On Fri, Dec 16, 2005 at 10:09:52PM +0100, Rafael J. Wysocki wrote:
> On Friday, 16 December 2005 20:29, Christian Trefzer wrote:
> > My point is, that the generic algorithm to determine the maximum image
> > size desired by the user will, as a whole, remain the same, whether
> > implemented in kernel or user space. Unfortunately, I am very unfamiliar
> > with swsusp code and all of its implications wrt. drivers etc. - this
> > still holds true after looking at swsusp_shrink_memory().
> >
> > But generally speaking: at some point, memory is freed for the image
> > creation process. Recent efforts towards tunable max_image_size make it
> > seem to me that we likely know beforehand, how much we are going to
> > free. Now say we have max_image_size of 500MB, but we know that active
> > swaps will hold 400MB at max. So we start out freeing enough memory for
> > a 400MB image, and once we're done, we notice we can only save 350MB.
> > Does anything keep us from reducing the image size to 350MB right now?
>
> Basically nothing and it could be implemented, but IMO it would be a step
> in a wrong direction.
>
> Namely, we want the image-writing code to go to the user space in the long
> run. Then, the whole suspend will be handled by a userspace process and the
> kernel will not know what kind of storage this process is using (it may or
> may not be a swap partition). Consequently, the kernel will not know how
> much space there is for the image, _unless_ the user space process tells it.
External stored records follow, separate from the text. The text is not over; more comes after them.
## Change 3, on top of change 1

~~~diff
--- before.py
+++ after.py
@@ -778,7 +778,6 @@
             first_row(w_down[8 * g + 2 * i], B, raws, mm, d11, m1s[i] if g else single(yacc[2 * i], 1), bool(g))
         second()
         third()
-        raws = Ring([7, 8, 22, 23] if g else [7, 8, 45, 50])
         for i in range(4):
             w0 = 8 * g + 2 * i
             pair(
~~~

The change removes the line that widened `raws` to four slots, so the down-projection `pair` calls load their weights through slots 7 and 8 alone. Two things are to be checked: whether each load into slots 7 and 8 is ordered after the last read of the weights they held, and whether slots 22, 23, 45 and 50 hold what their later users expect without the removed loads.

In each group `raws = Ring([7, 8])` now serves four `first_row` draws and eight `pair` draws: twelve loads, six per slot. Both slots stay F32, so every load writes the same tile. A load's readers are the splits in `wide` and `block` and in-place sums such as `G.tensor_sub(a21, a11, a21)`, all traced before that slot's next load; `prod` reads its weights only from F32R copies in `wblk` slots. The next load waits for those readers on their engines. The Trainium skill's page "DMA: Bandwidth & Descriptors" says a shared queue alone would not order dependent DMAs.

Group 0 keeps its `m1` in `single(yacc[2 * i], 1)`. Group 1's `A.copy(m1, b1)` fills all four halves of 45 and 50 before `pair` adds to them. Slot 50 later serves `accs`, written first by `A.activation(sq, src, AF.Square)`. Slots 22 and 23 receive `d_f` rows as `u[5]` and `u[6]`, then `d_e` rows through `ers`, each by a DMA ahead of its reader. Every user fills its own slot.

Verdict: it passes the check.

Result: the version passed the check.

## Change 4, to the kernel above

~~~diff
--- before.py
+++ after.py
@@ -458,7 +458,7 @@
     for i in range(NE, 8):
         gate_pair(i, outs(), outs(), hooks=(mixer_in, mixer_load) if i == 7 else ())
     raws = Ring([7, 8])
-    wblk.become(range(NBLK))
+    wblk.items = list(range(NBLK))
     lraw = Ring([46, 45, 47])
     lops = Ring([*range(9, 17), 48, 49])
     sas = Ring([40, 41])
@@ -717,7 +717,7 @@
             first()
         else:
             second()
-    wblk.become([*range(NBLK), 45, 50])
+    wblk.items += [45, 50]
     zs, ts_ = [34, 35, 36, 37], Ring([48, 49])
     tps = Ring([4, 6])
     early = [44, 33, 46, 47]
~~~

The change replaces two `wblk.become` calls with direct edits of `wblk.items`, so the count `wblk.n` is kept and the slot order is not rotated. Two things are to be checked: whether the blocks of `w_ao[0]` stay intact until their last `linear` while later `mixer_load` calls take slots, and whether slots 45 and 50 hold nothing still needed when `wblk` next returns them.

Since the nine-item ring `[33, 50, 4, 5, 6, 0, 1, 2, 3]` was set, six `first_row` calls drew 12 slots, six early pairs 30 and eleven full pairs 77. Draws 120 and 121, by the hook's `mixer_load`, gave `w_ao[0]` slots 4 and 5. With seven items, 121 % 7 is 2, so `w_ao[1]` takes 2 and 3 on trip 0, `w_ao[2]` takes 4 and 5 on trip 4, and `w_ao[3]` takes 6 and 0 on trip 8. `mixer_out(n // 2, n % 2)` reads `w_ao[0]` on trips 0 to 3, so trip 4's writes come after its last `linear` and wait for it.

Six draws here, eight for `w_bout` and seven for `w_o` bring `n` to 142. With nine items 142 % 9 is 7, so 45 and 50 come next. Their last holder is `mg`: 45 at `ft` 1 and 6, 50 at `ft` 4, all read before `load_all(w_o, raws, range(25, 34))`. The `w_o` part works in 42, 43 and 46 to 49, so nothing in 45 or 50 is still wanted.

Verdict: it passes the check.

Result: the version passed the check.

So far everything seems clear to me.

> The user space process can do this _once_, using /sys/power/image_size
> before it asks the kernel to create the image. Next, the kernel creates
> the image and swsusp_shrink_memory() is called in the process. Of course
> at this point the amount of available storage can change, but to know it
> the kernel would have to ask the userspace process if that happened.
> Generally speaking it can't do this, so it "returns" the image to the
> userspace process which should verify if the image is small enough
> and if not, repeat from writing /sys/power/image_size with a smaller
> number or just fail (if so configured).

I see now - when I was thinking about uswsusp, I wrongly guessed that
image creation will happen in the same region (user vs. kernel space) as
the checks for available storage. We can't really let image_size
converge towards free_storage with an upper limit of max_image_size
anyway, yet the silent retry with a smaller image size will eventually
be an option, although configurable via the userland utility. The latter
was what I intended, for checking available storage in every loop
iteration would indeed not be very efficient. Nice one!

Just a spontaneous idea: before we smash memory free with a sledge
hammer (no offense intended), would it be sensible to create sort of a
map of actual memory usage, determining the importance (kernel/user
apps/buffers) and relevance (frequently/recently/not used) of pages?

With a long-term target of a responsive post-resume system in mind, it
seems desirable to me to restore as much information as possible.
Putting pressure on the VM will (afaik) free buffers first, but swap out
applications later. If i am not misunderstood once more, that means
swsusp will mostly trash some cache, at least while freeing memory, yet
not push applications out to swaps. Obviously, the process of suspending
and resuming will require some memory by itself, and this amount will
grow the more functionality is added.

I hereby assume that the "underlying" functionality of reserving space
for suspend and resume routines, as well as "freezing everything" for
image creation and "restoring everything", basically "just works". That
means, from my naive point of view, that "time has stopped" wrt. the
"running" kernel and applications, leaving alive only the means to write
the image and swaps. Now it is "only" a matter of what to write to the
image, what to swap out, and what to forget.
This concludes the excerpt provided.